(Items listed in a dataset)
··········

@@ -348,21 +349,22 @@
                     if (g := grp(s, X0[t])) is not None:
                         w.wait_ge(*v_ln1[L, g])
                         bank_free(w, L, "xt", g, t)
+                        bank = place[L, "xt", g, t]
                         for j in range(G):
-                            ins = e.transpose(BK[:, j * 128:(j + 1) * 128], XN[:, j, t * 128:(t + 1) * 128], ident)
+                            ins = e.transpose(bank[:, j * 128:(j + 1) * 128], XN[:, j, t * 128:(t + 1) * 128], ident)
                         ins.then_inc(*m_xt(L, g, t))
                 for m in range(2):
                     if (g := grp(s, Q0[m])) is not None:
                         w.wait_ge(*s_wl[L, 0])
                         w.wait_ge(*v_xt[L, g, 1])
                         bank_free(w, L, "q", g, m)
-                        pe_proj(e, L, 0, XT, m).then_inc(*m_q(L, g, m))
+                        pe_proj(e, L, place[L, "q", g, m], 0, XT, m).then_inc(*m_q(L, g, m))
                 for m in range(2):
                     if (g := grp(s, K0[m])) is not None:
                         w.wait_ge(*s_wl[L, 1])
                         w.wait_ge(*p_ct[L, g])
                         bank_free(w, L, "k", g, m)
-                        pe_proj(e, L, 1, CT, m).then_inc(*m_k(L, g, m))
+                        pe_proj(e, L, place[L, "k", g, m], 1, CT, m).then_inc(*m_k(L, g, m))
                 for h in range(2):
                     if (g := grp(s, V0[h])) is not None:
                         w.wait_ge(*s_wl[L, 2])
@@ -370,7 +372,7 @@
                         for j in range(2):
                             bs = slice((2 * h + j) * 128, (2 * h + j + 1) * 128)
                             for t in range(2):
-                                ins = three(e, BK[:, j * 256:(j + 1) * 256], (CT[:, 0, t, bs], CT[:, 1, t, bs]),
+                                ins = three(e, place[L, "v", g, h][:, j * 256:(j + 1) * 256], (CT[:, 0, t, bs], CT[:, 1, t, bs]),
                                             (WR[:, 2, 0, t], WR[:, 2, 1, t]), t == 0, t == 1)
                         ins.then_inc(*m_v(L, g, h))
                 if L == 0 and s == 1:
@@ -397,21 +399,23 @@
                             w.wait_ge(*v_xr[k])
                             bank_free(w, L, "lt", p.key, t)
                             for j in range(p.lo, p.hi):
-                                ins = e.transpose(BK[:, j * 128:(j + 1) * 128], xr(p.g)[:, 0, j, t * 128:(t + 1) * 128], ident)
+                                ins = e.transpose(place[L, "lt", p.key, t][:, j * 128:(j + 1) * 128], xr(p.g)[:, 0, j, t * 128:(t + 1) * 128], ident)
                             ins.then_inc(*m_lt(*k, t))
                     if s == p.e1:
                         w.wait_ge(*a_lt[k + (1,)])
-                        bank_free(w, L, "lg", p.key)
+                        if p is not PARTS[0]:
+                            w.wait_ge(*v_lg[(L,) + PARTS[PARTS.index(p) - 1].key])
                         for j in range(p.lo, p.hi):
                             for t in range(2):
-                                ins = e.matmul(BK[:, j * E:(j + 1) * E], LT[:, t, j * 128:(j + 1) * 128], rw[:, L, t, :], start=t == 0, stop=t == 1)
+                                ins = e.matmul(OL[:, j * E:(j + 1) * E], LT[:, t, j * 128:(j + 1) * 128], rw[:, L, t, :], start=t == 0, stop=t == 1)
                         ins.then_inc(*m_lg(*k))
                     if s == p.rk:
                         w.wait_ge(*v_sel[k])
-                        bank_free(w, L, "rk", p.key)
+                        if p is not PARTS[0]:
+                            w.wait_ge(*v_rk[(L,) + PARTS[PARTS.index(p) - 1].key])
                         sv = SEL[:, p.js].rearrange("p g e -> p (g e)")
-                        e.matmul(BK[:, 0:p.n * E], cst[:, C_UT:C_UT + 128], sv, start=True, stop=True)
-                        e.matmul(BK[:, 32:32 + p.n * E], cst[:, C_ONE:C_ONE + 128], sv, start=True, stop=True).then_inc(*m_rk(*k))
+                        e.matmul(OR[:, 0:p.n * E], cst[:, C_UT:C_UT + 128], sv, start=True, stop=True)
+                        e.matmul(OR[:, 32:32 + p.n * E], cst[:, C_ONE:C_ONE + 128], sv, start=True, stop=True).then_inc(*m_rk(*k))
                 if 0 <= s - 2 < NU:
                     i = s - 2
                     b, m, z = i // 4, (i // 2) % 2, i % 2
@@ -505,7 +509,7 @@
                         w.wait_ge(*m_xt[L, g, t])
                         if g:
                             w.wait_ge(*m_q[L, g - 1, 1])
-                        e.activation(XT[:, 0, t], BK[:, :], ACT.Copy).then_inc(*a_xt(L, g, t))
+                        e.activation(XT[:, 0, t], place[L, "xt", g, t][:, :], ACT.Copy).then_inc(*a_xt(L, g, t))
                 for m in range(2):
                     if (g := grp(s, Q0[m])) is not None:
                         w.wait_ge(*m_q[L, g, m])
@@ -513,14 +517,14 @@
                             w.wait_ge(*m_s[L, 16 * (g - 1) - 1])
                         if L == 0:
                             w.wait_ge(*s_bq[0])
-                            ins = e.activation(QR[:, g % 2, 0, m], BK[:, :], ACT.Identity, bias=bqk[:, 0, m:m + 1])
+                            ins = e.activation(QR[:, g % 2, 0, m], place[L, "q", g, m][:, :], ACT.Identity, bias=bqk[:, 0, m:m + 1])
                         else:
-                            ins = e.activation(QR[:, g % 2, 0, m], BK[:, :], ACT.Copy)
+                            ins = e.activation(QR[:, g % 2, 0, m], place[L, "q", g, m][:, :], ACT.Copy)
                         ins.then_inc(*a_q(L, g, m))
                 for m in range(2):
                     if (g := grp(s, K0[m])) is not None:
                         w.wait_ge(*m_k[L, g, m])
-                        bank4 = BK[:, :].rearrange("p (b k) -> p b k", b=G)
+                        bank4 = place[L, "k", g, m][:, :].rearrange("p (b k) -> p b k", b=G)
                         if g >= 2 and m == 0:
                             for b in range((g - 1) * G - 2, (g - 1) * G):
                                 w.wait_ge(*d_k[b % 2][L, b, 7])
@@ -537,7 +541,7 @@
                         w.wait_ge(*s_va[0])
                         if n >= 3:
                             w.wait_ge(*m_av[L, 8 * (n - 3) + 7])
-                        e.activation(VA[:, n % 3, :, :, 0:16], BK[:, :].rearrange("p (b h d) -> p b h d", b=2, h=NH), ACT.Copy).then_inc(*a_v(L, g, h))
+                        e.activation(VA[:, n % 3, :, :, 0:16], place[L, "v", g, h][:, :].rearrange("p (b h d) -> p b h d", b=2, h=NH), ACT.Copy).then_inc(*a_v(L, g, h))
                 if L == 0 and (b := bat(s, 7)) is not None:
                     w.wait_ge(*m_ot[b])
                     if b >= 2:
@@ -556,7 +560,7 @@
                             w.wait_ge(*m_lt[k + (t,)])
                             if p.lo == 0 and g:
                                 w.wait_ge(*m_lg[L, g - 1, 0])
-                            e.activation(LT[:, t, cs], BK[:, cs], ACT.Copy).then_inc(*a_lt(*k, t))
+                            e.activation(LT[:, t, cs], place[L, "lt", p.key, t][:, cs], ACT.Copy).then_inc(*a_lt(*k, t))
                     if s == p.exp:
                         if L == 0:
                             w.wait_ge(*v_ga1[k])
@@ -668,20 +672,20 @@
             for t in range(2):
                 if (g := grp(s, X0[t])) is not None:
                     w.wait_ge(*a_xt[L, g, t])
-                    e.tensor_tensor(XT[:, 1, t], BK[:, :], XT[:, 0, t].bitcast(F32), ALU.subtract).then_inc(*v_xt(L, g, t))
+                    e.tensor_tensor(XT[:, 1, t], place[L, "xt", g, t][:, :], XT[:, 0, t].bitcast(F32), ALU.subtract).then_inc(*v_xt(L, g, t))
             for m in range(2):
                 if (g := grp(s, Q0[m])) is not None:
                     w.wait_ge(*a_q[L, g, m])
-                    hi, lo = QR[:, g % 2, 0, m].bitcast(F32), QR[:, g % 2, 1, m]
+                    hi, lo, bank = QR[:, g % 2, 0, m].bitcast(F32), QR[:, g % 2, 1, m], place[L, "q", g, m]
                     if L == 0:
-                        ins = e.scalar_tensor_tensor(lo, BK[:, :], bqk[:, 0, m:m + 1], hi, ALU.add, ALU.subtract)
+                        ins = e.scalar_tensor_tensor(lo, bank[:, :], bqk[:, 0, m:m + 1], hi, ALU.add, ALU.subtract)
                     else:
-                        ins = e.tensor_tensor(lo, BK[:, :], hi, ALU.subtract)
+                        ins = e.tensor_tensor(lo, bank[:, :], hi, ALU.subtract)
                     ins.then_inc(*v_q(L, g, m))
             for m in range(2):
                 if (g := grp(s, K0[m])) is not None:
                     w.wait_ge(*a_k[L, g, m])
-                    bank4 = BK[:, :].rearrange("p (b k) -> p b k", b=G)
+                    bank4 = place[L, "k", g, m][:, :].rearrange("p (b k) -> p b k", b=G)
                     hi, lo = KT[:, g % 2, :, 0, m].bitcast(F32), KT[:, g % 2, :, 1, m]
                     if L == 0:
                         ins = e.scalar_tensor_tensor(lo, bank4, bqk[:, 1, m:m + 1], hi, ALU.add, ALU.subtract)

··········

=== DIRECTIONS FOR THIS TASK ===
Pull out every line in the data above that has the word "subtract".

=== RESULT ===
-                    e.tensor_tensor(XT[:, 1, t], BK[:, :], XT[:, 0, t].bitcast(F32), ALU.subtract).then_inc(*v_xt(L, g, t))
+                    e.tensor_tensor(XT[:, 1, t], place[L, "xt", g, t][:, :], XT[:, 0, t].bitcast(F32), ALU.subtract).then_inc(*v_xt(L, g, t))
-                        ins = e.scalar_tensor_tensor(lo, BK[:, :], bqk[:, 0, m:m + 1], hi, ALU.add, ALU.subtract)
+                        ins = e.scalar_tensor_tensor(lo, bank[:, :], bqk[:, 0, m:m + 1], hi, ALU.add, ALU.subtract)
-                        ins = e.tensor_tensor(lo, BK[:, :], hi, ALU.subtract)
+                        ins = e.tensor_tensor(lo, bank[:, :], hi, ALU.subtract)
                         ins = e.scalar_tensor_tensor(lo, bank4, bqk[:, 1, m:m + 1], hi, ALU.add, ALU.subtract)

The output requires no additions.